- Supplied material -

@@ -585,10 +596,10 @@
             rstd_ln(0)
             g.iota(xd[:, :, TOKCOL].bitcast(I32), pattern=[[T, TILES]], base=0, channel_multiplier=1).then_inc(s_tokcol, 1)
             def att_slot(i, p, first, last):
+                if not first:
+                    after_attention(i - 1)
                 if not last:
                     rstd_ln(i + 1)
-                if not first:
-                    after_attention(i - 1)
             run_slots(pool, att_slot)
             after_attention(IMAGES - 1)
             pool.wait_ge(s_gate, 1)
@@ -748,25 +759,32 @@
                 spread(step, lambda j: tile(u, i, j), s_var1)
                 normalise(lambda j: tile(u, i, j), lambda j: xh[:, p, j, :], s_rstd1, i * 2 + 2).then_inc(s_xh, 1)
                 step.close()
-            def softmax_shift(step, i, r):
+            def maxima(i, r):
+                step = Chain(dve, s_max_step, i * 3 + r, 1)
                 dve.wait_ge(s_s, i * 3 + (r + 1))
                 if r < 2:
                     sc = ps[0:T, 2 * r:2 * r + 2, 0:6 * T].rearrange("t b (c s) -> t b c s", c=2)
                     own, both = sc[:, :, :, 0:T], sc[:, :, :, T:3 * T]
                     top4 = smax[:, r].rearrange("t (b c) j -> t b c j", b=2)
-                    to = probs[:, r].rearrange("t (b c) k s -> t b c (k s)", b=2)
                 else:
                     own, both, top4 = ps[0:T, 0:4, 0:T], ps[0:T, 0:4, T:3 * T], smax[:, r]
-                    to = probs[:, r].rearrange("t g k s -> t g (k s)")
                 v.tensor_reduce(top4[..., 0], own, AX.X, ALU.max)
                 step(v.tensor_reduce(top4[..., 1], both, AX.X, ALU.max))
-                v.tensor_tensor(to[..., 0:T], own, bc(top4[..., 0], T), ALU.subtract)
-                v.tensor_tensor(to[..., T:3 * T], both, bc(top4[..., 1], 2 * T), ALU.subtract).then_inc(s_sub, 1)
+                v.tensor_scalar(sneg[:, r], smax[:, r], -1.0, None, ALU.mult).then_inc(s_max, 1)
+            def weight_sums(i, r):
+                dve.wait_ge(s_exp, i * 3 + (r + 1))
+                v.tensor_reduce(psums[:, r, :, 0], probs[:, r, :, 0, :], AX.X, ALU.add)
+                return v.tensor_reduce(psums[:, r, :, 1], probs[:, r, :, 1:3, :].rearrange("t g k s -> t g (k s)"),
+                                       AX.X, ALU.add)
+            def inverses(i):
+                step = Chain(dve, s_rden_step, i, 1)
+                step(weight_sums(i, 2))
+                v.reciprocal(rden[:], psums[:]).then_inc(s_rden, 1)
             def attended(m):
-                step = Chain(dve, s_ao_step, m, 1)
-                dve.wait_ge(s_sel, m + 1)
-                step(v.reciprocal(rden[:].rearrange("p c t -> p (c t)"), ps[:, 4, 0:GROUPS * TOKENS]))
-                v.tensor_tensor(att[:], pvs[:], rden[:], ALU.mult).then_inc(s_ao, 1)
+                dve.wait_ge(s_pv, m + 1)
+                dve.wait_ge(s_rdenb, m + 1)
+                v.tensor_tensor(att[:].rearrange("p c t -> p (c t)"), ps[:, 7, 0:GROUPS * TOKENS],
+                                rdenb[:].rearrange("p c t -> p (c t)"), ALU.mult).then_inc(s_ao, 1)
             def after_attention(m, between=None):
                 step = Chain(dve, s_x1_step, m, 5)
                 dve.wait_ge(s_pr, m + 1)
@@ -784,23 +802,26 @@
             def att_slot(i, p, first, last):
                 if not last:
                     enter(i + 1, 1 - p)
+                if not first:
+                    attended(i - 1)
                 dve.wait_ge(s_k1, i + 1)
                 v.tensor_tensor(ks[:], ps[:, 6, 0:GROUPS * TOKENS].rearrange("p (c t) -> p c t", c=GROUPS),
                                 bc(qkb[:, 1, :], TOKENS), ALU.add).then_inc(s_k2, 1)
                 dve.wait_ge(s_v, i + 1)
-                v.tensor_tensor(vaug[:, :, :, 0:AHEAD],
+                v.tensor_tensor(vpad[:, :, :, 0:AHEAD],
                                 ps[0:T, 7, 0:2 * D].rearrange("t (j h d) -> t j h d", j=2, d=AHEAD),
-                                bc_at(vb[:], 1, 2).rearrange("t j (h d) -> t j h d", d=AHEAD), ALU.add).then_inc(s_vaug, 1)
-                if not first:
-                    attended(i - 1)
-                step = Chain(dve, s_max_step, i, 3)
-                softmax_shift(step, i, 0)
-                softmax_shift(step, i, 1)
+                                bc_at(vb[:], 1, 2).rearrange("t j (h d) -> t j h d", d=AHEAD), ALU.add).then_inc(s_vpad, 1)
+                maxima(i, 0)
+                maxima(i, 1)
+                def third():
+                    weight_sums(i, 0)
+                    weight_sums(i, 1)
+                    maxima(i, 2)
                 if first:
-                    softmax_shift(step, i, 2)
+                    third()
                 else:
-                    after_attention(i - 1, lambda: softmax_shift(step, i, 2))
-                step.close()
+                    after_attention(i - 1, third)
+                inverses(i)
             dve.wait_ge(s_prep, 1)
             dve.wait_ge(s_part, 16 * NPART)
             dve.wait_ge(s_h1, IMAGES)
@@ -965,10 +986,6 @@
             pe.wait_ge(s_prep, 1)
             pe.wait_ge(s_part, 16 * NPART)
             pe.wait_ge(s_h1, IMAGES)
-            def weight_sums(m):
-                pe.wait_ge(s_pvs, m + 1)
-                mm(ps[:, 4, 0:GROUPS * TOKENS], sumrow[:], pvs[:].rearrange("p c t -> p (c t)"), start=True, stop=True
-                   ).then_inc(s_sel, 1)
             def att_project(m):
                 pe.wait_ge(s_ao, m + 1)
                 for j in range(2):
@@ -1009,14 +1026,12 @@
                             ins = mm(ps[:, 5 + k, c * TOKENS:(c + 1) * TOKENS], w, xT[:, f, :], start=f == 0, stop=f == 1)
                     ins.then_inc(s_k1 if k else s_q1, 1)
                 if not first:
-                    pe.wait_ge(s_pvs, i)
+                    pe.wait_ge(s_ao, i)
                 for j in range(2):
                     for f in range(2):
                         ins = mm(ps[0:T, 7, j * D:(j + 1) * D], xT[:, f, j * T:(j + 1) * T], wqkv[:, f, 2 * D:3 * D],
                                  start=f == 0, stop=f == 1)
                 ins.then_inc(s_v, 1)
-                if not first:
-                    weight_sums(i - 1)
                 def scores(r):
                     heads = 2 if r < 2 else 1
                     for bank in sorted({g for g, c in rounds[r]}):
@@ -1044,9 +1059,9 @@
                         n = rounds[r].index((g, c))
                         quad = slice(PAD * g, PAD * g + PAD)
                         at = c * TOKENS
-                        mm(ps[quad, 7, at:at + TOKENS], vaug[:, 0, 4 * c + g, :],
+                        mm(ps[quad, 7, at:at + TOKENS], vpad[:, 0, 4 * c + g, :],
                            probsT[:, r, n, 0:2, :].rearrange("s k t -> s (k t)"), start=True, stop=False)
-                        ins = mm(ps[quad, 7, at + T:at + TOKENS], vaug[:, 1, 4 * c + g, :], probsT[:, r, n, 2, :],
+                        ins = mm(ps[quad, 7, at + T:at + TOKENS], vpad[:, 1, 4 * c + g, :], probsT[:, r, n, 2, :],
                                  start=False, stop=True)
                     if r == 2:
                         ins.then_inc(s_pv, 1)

- Work instruction -
Output the material in full, exactly as it appears.

- Task solution -
@@ -585,10 +596,10 @@
             rstd_ln(0)
             g.iota(xd[:, :, TOKCOL].bitcast(I32), pattern=[[T, TILES]], base=0, channel_multiplier=1).then_inc(s_tokcol, 1)
             def att_slot(i, p, first, last):
+                if not first:
+                    after_attention(i - 1)
                 if not last:
                     rstd_ln(i + 1)
-                if not first:
-                    after_attention(i - 1)
             run_slots(pool, att_slot)
             after_attention(IMAGES - 1)
             pool.wait_ge(s_gate, 1)
@@ -748,25 +759,32 @@
                 spread(step, lambda j: tile(u, i, j), s_var1)
                 normalise(lambda j: tile(u, i, j), lambda j: xh[:, p, j, :], s_rstd1, i * 2 + 2).then_inc(s_xh, 1)
                 step.close()
-            def softmax_shift(step, i, r):
+            def maxima(i, r):
+                step = Chain(dve, s_max_step, i * 3 + r, 1)
                 dve.wait_ge(s_s, i * 3 + (r + 1))
                 if r < 2:
                     sc = ps[0:T, 2 * r:2 * r + 2, 0:6 * T].rearrange("t b (c s) -> t b c s", c=2)
                     own, both = sc[:, :, :, 0:T], sc[:, :, :, T:3 * T]
                     top4 = smax[:, r].rearrange("t (b c) j -> t b c j", b=2)
-                    to = probs[:, r].rearrange("t (b c) k s -> t b c (k s)", b=2)
                 else:
                     own, both, top4 = ps[0:T, 0:4, 0:T], ps[0:T, 0:4, T:3 * T], smax[:, r]
-                    to = probs[:, r].rearrange("t g k s -> t g (k s)")
                 v.tensor_reduce(top4[..., 0], own, AX.X, ALU.max)
                 step(v.tensor_reduce(top4[..., 1], both, AX.X, ALU.max))
-                v.tensor_tensor(to[..., 0:T], own, bc(top4[..., 0], T), ALU.subtract)
-                v.tensor_tensor(to[..., T:3 * T], both, bc(top4[..., 1], 2 * T), ALU.subtract).then_inc(s_sub, 1)
+                v.tensor_scalar(sneg[:, r], smax[:, r], -1.0, None, ALU.mult).then_inc(s_max, 1)
+            def weight_sums(i, r):
+                dve.wait_ge(s_exp, i * 3 + (r + 1))
+                v.tensor_reduce(psums[:, r, :, 0], probs[:, r, :, 0, :], AX.X, ALU.add)
+                return v.tensor_reduce(psums[:, r, :, 1], probs[:, r, :, 1:3, :].rearrange("t g k s -> t g (k s)"),
+                                       AX.X, ALU.add)
+            def inverses(i):
+                step = Chain(dve, s_rden_step, i, 1)
+                step(weight_sums(i, 2))
+                v.reciprocal(rden[:], psums[:]).then_inc(s_rden, 1)
             def attended(m):
-                step = Chain(dve, s_ao_step, m, 1)
-                dve.wait_ge(s_sel, m + 1)
-                step(v.reciprocal(rden[:].rearrange("p c t -> p (c t)"), ps[:, 4, 0:GROUPS * TOKENS]))
-                v.tensor_tensor(att[:], pvs[:], rden[:], ALU.mult).then_inc(s_ao, 1)
+                dve.wait_ge(s_pv, m + 1)
+                dve.wait_ge(s_rdenb, m + 1)
+                v.tensor_tensor(att[:].rearrange("p c t -> p (c t)"), ps[:, 7, 0:GROUPS * TOKENS],
+                                rdenb[:].rearrange("p c t -> p (c t)"), ALU.mult).then_inc(s_ao, 1)
             def after_attention(m, between=None):
                 step = Chain(dve, s_x1_step, m, 5)
                 dve.wait_ge(s_pr, m + 1)
@@ -784,23 +802,26 @@
             def att_slot(i, p, first, last):
                 if not last:
                     enter(i + 1, 1 - p)
+                if not first:
+                    attended(i - 1)
                 dve.wait_ge(s_k1, i + 1)
                 v.tensor_tensor(ks[:], ps[:, 6, 0:GROUPS * TOKENS].rearrange("p (c t) -> p c t", c=GROUPS),
                                 bc(qkb[:, 1, :], TOKENS), ALU.add).then_inc(s_k2, 1)
                 dve.wait_ge(s_v, i + 1)
-                v.tensor_tensor(vaug[:, :, :, 0:AHEAD],
+                v.tensor_tensor(vpad[:, :, :, 0:AHEAD],
                                 ps[0:T, 7, 0:2 * D].rearrange("t (j h d) -> t j h d", j=2, d=AHEAD),
-                                bc_at(vb[:], 1, 2).rearrange("t j (h d) -> t j h d", d=AHEAD), ALU.add).then_inc(s_vaug, 1)
-                if not first:
-                    attended(i - 1)
-                step = Chain(dve, s_max_step, i, 3)
-                softmax_shift(step, i, 0)
-                softmax_shift(step, i, 1)
+                                bc_at(vb[:], 1, 2).rearrange("t j (h d) -> t j h d", d=AHEAD), ALU.add).then_inc(s_vpad, 1)
+                maxima(i, 0)
+                maxima(i, 1)
+                def third():
+                    weight_sums(i, 0)
+                    weight_sums(i, 1)
+                    maxima(i, 2)
                 if first:
-                    softmax_shift(step, i, 2)
+                    third()
                 else:
-                    after_attention(i - 1, lambda: softmax_shift(step, i, 2))
-                step.close()
+                    after_attention(i - 1, third)
+                inverses(i)
             dve.wait_ge(s_prep, 1)
             dve.wait_ge(s_part, 16 * NPART)
             dve.wait_ge(s_h1, IMAGES)
@@ -965,10 +986,6 @@
             pe.wait_ge(s_prep, 1)
             pe.wait_ge(s_part, 16 * NPART)
             pe.wait_ge(s_h1, IMAGES)
-            def weight_sums(m):
-                pe.wait_ge(s_pvs, m + 1)
-                mm(ps[:, 4, 0:GROUPS * TOKENS], sumrow[:], pvs[:].rearrange("p c t -> p (c t)"), start=True, stop=True
-                   ).then_inc(s_sel, 1)
             def att_project(m):
                 pe.wait_ge(s_ao, m + 1)
                 for j in range(2):
@@ -1009,14 +1026,12 @@
                             ins = mm(ps[:, 5 + k, c * TOKENS:(c + 1) * TOKENS], w, xT[:, f, :], start=f == 0, stop=f == 1)
                     ins.then_inc(s_k1 if k else s_q1, 1)
                 if not first:
-                    pe.wait_ge(s_pvs, i)
+                    pe.wait_ge(s_ao, i)
                 for j in range(2):
                     for f in range(2):
                         ins = mm(ps[0:T, 7, j * D:(j + 1) * D], xT[:, f, j * T:(j + 1) * T], wqkv[:, f, 2 * D:3 * D],
                                  start=f == 0, stop=f == 1)
                 ins.then_inc(s_v, 1)
-                if not first:
-                    weight_sums(i - 1)
                 def scores(r):
                     heads = 2 if r < 2 else 1
                     for bank in sorted({g for g, c in rounds[r]}):
@@ -1044,9 +1059,9 @@
                         n = rounds[r].index((g, c))
                         quad = slice(PAD * g, PAD * g + PAD)
                         at = c * TOKENS
-                        mm(ps[quad, 7, at:at + TOKENS], vaug[:, 0, 4 * c + g, :],
+                        mm(ps[quad, 7, at:at + TOKENS], vpad[:, 0, 4 * c + g, :],
                            probsT[:, r, n, 0:2, :].rearrange("s k t -> s (k t)"), start=True, stop=False)
-                        ins = mm(ps[quad, 7, at + T:at + TOKENS], vaug[:, 1, 4 * c + g, :], probsT[:, r, n, 2, :],
+                        ins = mm(ps[quad, 7, at + T:at + TOKENS], vpad[:, 1, 4 * c + g, :], probsT[:, r, n, 2, :],
                                  start=False, stop=True)
                     if r == 2:
                         ins.then_inc(s_pv, 1)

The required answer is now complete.